Extracting Patterns of Chemical Information from Differential Mobility Spectrometry Measurements under Varying Conditions of Humidity and Temperature

TL;DR

This study investigates how humidity and temperature affect Differential Mobility Spectrometry measurements of surgical smoke and proposes regression models to estimate measurements across varying environmental conditions, reducing the need for strict regulation.

Contribution

It introduces regression-based normalization techniques to account for environmental variability in DMS measurements, enabling more consistent analysis without strict environmental controls.

Findings

DMS measurements depend significantly on humidity and temperature.

Regression models can predict DMS measurements across different environmental conditions.

Normalization improves the comparability of DMS data from varying conditions.

Abstract

Differential Mobility Spectrometry (DMS), also known as Field Asymmetric Ion Mobility Spectrometry, is a rapid and affordable technology for extracting information from gas phase samples containing complex volatile organic compounds, and can therefore be used for analyzing surgical smoke. One obstacle to its widespread application is the dependence of DMS measurements on humidity and, to a lesser degree, temperature, making comparison of data measured under different environmental conditions arbitrary. The commonly used solution is to regulate these environmental conditions to some predefined humidity and temperature levels. However, this approach is often unfeasible or even impossible. Therefore, in this paper we analyzed a dataset of 1,852 DMS measurements of surgical smoke evaporated from porcine adipose and muscle tissue to get an understanding of the impact of varying humidity and temperature on DMS measurements. Our analysis confirmed clear dependence of the measurements on these two factors. To overcome this challenge, we fitted regression models to raw and normalized DMS measurement data.
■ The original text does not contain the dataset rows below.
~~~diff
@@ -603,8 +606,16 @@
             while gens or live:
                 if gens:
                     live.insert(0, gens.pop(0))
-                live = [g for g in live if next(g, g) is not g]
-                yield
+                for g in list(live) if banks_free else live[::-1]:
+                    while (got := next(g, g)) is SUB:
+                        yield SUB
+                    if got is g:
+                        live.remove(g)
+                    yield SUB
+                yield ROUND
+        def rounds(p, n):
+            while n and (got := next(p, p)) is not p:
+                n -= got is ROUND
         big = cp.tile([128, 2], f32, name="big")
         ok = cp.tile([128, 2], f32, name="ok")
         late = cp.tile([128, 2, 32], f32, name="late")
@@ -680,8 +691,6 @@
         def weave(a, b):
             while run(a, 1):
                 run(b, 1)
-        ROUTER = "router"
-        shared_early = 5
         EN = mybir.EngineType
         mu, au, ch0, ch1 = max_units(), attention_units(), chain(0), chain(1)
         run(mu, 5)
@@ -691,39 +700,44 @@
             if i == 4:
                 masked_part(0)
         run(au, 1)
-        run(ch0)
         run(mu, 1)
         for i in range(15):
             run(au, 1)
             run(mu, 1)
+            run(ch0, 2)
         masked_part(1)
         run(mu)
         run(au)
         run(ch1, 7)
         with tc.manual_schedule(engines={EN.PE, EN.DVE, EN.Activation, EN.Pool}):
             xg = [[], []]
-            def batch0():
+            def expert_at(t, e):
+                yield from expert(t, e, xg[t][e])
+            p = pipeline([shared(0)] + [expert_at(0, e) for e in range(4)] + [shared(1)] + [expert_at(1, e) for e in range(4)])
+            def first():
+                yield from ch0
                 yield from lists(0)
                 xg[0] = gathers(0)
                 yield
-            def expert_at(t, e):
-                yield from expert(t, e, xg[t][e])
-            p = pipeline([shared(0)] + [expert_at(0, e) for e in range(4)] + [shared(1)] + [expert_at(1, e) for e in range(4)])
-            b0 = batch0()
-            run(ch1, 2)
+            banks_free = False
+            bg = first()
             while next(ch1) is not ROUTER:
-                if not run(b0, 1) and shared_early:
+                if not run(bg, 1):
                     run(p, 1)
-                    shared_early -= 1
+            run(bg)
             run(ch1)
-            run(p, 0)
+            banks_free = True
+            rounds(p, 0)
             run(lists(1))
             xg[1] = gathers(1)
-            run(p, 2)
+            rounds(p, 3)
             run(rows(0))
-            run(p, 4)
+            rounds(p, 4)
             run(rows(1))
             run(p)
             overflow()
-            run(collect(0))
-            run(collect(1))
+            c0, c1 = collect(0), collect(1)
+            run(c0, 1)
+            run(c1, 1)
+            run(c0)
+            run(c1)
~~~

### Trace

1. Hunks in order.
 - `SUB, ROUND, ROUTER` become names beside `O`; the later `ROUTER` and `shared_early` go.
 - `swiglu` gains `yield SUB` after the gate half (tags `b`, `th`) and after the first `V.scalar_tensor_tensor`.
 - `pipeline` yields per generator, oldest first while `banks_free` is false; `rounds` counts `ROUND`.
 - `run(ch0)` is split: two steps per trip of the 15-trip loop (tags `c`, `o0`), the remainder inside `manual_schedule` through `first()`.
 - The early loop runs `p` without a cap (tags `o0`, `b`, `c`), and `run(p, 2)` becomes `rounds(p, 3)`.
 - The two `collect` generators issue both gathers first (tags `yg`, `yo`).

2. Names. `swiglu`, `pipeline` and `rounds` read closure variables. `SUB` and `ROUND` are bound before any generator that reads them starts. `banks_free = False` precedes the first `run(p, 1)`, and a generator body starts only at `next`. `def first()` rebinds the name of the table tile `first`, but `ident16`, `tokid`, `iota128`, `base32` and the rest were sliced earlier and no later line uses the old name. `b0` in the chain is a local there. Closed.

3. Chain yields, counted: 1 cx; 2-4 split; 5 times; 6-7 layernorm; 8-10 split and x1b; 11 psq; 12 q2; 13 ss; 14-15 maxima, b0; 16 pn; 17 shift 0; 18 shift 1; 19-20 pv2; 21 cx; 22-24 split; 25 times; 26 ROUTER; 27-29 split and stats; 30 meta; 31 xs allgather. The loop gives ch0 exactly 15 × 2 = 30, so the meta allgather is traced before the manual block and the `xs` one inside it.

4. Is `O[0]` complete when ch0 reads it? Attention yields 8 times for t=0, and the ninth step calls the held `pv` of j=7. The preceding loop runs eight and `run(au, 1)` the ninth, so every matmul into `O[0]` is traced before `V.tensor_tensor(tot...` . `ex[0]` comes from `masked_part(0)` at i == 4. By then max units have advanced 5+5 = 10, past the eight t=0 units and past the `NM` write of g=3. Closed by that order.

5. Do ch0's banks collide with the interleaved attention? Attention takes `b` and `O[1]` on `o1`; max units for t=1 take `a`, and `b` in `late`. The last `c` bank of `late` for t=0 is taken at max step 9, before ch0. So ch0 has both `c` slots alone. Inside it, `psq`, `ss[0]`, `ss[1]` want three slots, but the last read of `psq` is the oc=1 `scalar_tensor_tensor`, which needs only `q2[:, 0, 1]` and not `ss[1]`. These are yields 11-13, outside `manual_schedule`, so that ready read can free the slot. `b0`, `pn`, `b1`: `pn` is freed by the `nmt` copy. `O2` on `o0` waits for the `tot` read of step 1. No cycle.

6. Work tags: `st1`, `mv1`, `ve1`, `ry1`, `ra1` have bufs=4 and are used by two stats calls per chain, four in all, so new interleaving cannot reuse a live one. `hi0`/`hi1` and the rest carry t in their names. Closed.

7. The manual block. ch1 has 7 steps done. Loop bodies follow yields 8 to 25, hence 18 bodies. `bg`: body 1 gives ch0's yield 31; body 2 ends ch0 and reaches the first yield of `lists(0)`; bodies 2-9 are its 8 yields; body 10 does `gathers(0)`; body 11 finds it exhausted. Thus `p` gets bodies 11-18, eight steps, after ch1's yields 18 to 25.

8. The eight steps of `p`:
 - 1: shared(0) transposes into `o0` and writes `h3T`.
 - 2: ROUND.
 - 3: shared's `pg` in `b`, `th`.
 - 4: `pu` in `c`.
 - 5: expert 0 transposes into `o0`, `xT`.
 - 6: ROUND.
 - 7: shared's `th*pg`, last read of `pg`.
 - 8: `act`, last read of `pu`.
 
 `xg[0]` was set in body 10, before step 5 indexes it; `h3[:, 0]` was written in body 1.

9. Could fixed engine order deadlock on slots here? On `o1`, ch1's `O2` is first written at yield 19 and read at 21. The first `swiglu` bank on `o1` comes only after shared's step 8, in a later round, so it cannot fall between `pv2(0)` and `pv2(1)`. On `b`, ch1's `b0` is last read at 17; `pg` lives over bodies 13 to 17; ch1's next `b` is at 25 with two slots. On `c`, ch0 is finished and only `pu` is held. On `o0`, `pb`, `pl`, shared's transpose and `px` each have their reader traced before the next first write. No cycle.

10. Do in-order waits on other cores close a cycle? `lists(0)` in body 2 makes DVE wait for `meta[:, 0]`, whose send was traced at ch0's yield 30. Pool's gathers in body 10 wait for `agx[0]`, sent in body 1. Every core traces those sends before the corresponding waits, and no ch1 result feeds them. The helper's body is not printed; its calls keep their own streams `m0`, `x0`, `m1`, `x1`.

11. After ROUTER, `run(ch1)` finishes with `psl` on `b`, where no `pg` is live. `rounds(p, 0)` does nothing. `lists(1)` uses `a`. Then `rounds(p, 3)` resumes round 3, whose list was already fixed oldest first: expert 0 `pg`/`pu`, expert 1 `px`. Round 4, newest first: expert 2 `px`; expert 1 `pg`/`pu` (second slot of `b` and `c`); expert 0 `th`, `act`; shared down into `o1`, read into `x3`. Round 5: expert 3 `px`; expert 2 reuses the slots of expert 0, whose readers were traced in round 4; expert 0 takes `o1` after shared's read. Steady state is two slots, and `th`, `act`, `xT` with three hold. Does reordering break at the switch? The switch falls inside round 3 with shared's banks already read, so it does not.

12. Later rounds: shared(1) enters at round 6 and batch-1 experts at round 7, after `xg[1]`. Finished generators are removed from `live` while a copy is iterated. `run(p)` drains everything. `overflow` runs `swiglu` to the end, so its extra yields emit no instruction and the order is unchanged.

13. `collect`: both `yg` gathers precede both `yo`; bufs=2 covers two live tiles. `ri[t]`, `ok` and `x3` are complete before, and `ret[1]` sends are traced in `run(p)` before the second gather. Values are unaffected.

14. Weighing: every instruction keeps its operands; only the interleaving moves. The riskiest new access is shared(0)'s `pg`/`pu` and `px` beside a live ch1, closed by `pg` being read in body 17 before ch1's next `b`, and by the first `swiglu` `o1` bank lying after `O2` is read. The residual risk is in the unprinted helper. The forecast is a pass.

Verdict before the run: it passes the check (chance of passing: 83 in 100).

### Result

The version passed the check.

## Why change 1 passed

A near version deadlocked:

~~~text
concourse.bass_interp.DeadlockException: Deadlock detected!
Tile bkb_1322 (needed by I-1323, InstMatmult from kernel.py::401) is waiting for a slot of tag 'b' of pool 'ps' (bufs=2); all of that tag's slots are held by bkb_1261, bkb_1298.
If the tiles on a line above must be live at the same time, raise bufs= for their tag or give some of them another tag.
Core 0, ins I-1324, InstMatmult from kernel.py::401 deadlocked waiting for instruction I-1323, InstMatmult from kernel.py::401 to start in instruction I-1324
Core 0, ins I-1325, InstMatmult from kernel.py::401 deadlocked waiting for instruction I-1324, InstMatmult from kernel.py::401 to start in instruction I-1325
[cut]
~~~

Subsequently, these models were used for estimating DMS measurements for known tissue types based on recorded humidity and temperatures. Our test suggests that it is possible to estimate DMS measurements of surgical smoke from porcine adipose and muscle tissue under specific environmental conditions by standardizing DMS measurements separation voltage-wise and training multivariate regression models on the normalized data, which is the first step in removing the need for standardized measurement conditions.